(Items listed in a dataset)
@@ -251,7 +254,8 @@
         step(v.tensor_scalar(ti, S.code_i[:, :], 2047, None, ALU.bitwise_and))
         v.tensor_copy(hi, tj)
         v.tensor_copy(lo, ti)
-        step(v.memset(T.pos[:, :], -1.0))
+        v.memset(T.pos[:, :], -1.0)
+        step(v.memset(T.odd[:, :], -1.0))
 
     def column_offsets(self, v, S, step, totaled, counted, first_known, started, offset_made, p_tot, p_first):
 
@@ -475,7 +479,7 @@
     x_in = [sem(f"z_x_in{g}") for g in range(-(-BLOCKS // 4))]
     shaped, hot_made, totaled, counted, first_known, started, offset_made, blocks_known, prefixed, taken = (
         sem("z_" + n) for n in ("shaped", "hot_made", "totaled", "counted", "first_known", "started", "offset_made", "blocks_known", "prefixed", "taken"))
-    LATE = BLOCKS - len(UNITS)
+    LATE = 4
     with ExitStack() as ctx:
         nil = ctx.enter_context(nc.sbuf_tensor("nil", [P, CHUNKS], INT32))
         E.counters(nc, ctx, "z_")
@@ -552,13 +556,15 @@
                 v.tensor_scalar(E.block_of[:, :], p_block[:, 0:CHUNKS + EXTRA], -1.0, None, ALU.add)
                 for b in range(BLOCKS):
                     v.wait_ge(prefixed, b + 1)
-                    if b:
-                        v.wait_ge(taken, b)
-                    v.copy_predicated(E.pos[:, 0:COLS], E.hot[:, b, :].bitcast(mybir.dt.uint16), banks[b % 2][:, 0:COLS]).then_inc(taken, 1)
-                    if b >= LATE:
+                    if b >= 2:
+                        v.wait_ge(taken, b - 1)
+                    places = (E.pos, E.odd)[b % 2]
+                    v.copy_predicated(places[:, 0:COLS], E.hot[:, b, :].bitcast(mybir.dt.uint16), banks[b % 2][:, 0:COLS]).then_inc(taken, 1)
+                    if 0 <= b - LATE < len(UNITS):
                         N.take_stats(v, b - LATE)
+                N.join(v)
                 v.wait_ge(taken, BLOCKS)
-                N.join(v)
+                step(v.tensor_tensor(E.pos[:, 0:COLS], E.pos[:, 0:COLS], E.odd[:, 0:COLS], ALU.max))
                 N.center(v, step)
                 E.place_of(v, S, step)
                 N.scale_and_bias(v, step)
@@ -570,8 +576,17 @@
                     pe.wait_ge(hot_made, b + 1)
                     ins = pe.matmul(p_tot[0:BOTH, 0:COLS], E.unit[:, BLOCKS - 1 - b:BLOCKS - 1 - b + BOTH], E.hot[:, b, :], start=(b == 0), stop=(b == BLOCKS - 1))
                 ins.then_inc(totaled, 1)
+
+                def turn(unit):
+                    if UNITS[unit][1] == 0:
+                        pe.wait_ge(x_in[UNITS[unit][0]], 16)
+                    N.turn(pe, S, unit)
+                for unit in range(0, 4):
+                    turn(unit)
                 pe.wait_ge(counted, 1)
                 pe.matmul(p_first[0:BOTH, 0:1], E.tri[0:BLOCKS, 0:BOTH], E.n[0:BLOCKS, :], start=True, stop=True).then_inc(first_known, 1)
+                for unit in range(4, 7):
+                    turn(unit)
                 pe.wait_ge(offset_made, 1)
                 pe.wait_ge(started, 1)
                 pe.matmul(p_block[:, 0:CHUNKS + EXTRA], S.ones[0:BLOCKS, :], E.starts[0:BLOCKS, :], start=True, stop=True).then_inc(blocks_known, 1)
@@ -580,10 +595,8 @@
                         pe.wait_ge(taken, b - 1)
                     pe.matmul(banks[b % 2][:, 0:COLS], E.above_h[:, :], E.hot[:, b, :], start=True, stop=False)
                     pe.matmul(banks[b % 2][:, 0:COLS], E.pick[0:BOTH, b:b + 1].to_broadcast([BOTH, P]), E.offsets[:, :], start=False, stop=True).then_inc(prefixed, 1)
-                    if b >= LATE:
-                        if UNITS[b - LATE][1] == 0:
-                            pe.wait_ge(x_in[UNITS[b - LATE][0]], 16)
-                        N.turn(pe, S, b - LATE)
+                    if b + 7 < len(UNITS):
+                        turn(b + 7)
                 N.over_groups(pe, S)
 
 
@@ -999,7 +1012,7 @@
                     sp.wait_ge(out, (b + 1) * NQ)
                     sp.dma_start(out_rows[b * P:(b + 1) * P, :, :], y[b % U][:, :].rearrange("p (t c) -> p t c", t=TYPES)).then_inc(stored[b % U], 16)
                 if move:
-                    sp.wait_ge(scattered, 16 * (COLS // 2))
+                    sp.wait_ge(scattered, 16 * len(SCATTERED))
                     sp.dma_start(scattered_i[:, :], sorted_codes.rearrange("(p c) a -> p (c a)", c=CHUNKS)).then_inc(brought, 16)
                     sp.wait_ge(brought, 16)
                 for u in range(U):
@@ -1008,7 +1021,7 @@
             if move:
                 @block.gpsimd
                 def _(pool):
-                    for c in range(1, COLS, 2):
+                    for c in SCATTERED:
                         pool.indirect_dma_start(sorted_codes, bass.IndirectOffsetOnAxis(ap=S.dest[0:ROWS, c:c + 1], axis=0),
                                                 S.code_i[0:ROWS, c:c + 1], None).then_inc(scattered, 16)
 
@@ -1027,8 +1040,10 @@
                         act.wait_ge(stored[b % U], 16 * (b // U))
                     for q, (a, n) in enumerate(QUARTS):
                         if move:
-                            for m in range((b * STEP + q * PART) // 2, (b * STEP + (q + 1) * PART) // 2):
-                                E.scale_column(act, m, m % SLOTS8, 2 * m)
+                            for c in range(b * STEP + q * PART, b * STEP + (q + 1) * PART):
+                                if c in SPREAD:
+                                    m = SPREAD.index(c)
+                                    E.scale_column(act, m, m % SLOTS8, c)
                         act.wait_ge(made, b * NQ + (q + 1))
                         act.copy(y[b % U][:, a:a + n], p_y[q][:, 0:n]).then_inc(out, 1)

**Task statement:** Read the entries and select each line where the word "None" is found.

**Reply to the task:**
         step(v.tensor_scalar(ti, S.code_i[:, :], 2047, None, ALU.bitwise_and))
                 v.tensor_scalar(E.block_of[:, :], p_block[:, 0:CHUNKS + EXTRA], -1.0, None, ALU.add)
                                                 S.code_i[0:ROWS, c:c + 1], None).then_inc(scattered, 16)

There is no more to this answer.